Goodwin's lecture, "Leadership Lessons from the White House," captivated the nearly 650 guests who dined and listened as she shared her White House experiences and spoke of the qualities, hardships, victories and failures of three of America's most influential presidents: Lincoln, Teddy Roosevelt and FDR.

She extensively studied these great leaders while working on three of her award-winning books: "No Ordinary Time: Franklin and Eleanor Roosevelt: The Home Front In World War II," "Team of Rivals: The Political Genius of Abraham Lincoln" and "The Bully Pulpit: Theodore Roosevelt, William Howard Taft and the Golden Age of Journalism."

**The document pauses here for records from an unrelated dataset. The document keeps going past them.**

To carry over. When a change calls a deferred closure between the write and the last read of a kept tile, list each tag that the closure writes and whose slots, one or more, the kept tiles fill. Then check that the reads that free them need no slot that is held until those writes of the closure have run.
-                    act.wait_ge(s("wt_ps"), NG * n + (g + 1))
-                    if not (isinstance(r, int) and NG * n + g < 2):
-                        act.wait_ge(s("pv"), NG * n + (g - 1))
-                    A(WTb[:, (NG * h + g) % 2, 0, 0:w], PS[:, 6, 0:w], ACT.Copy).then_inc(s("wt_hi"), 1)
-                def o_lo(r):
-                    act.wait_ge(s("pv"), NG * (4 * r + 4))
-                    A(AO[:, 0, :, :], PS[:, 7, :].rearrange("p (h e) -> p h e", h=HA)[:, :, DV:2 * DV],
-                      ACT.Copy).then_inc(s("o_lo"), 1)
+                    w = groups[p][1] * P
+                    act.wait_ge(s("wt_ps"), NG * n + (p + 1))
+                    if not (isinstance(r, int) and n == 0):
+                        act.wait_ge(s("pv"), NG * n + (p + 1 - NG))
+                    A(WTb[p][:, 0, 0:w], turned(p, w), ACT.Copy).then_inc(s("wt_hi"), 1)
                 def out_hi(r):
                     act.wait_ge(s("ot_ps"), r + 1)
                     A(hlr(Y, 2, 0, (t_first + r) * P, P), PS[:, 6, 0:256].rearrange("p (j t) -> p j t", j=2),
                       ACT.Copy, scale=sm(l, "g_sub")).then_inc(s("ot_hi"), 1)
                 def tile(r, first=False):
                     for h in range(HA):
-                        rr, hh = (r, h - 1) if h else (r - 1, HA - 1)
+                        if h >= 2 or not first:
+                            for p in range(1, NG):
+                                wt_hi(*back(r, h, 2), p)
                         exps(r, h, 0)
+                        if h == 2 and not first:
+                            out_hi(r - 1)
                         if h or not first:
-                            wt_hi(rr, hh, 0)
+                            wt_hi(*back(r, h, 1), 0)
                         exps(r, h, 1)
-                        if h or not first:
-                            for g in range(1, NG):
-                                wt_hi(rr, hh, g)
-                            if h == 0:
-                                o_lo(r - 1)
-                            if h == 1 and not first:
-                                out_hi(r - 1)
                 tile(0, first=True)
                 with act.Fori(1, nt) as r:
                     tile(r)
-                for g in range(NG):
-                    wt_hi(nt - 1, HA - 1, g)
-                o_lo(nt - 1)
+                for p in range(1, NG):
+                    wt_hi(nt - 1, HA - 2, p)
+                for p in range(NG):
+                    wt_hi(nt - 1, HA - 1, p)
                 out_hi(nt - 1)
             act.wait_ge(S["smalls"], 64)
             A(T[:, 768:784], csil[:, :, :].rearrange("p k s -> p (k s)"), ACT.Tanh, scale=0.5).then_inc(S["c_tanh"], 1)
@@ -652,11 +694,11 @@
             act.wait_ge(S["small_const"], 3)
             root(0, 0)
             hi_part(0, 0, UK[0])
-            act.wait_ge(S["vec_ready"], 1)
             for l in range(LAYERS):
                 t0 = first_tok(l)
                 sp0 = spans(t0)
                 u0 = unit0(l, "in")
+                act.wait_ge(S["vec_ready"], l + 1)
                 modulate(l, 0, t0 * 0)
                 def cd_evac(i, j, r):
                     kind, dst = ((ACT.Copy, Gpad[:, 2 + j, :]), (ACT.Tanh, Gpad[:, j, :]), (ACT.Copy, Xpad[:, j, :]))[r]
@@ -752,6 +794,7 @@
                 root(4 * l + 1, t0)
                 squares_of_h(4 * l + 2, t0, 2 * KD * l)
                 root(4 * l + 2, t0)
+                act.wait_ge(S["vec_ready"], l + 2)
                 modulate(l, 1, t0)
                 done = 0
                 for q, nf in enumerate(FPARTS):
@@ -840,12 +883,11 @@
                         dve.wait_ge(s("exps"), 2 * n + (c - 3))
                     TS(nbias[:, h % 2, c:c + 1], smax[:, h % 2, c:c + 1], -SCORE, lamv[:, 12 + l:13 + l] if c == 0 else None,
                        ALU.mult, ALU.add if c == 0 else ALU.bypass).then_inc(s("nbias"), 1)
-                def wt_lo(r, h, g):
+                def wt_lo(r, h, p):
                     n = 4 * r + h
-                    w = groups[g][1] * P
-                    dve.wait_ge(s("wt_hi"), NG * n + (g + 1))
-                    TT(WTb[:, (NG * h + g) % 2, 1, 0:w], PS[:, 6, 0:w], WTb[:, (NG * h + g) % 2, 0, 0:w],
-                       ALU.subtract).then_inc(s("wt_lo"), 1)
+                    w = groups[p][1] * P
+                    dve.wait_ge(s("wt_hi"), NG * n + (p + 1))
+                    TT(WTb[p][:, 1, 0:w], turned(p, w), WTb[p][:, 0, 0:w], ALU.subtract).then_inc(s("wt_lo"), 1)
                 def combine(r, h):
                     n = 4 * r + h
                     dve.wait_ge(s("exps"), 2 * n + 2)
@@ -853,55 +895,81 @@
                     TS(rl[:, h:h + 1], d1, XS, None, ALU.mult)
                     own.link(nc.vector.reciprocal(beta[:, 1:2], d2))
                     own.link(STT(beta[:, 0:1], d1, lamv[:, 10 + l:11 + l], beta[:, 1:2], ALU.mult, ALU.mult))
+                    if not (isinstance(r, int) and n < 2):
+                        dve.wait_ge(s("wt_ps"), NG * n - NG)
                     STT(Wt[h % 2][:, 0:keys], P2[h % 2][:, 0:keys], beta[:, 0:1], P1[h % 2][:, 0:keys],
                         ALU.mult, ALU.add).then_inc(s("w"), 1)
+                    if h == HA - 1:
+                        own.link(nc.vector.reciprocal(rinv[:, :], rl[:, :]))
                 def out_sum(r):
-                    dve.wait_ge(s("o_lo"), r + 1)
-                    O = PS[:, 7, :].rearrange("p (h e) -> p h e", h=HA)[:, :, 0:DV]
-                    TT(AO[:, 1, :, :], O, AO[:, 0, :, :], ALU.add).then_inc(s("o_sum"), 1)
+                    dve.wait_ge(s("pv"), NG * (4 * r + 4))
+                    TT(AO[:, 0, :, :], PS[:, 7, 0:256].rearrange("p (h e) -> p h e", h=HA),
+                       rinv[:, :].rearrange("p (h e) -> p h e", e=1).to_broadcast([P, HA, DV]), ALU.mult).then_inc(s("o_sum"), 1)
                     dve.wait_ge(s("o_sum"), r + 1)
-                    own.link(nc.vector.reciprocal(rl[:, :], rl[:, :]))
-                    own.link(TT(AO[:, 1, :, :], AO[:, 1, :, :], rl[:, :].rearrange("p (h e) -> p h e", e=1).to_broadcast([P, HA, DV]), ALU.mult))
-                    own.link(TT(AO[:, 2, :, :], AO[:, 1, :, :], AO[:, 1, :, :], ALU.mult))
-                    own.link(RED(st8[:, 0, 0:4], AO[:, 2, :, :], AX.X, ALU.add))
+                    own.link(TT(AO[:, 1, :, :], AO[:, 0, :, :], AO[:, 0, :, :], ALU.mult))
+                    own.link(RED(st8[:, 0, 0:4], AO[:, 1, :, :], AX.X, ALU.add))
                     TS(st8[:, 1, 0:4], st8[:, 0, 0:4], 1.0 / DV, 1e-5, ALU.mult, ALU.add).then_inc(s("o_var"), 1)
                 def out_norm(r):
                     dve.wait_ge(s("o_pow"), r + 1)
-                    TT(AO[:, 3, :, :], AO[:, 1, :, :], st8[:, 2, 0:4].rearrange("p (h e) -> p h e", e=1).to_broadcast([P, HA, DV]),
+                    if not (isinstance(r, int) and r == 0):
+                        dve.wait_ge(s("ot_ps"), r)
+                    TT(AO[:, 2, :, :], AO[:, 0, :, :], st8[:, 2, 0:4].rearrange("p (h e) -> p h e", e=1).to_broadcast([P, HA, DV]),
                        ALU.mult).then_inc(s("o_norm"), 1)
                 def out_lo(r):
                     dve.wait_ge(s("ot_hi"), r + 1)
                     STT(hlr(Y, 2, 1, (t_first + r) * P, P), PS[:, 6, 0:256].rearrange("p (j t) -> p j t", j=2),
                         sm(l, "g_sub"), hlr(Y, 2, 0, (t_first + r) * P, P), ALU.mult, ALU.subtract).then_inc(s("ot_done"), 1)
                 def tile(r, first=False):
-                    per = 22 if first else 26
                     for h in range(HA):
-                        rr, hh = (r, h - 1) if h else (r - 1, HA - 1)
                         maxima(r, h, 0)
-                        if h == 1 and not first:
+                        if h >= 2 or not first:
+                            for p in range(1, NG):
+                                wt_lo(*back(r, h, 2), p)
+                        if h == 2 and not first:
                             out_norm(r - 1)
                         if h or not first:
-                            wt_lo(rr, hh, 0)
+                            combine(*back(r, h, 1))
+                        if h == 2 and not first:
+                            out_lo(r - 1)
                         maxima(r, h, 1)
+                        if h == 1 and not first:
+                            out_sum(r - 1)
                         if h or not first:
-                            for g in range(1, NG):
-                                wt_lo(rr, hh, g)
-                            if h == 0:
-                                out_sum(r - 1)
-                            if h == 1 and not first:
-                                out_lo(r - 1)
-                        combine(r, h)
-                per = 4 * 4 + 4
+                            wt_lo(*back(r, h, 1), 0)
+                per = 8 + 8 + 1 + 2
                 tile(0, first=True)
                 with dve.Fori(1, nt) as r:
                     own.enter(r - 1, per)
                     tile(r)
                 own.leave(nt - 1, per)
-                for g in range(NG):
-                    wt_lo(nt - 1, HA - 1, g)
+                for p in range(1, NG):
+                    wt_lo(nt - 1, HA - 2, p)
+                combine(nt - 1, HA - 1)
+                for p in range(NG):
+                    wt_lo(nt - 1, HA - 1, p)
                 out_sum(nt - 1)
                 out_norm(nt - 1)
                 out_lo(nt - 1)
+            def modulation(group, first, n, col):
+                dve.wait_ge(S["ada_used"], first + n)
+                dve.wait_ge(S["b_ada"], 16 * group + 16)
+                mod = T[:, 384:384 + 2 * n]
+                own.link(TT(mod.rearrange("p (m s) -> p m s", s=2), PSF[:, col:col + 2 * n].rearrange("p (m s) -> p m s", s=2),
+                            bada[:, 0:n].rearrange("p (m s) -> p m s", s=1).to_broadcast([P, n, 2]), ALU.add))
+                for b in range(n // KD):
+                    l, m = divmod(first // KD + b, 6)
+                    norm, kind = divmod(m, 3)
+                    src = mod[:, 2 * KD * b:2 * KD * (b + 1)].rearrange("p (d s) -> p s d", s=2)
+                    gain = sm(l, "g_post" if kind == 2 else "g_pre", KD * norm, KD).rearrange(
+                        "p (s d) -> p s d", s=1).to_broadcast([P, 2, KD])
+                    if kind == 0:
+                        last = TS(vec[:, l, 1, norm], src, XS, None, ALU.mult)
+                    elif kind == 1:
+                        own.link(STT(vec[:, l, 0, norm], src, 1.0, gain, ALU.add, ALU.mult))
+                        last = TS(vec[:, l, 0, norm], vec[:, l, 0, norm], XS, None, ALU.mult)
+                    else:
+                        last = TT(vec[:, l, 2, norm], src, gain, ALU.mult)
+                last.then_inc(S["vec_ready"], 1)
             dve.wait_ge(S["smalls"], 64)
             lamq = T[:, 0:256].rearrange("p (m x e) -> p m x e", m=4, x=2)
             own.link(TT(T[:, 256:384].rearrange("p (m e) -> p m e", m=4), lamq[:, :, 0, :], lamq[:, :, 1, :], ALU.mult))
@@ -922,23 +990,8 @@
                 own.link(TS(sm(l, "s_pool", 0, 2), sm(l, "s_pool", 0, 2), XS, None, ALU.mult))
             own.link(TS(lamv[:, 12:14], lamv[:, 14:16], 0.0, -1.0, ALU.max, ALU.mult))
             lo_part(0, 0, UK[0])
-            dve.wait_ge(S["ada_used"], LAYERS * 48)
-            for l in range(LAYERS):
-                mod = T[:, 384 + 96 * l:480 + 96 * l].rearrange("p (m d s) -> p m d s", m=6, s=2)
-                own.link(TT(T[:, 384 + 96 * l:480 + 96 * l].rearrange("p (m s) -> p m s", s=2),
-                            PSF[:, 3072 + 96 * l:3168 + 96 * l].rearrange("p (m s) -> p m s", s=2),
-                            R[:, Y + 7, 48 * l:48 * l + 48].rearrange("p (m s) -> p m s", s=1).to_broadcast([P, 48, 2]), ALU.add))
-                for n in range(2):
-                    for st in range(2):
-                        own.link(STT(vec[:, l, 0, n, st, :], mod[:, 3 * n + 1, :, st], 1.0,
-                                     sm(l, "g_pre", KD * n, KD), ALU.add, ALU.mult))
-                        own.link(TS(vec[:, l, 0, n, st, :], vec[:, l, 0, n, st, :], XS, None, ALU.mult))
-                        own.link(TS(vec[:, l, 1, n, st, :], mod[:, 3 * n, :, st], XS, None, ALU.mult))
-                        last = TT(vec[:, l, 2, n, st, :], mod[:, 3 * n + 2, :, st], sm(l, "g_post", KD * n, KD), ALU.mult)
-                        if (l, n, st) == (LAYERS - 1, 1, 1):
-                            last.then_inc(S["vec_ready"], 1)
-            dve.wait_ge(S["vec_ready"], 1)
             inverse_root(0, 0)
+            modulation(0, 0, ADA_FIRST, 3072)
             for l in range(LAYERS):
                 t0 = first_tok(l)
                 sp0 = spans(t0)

She enthusiastically spoke of their ambitions, their dreams, their differences and similarities and shared many stories of their rises to the presidency. Her lecture was punctuated with relevance to what is happening in the nation today.

"Given the election campaign that we're going through, there's nothing more important, I think, than understanding what it takes to be a leader — what the temperaments are, what the qualities are," she said. "I wish so much that the way we conducted our elections would bring those questions to the surface rather than the time we spend just, 'Who says what' in a debate, who's raised the most money, who's said something silly. It is a huge democratic responsibility to figure out who our leaders are going to be."

The IHC is a nonprofit dedicated to promoting awareness, appreciation and understanding of the humanities. Mike Kennedy, event emcee and IHC board member, called the sold-out evening "the Bruce Springsteen concert for history nerds."

But more seriously, he praised Goodwin for her extensive works and tireless efforts in documenting U.S. presidential history.

"On the eve of another presidential election, the Idaho Humanities Council could think of no better scholar to invite to Coeur d'Alene to comment on leadership than America's historian-in-chief," he said.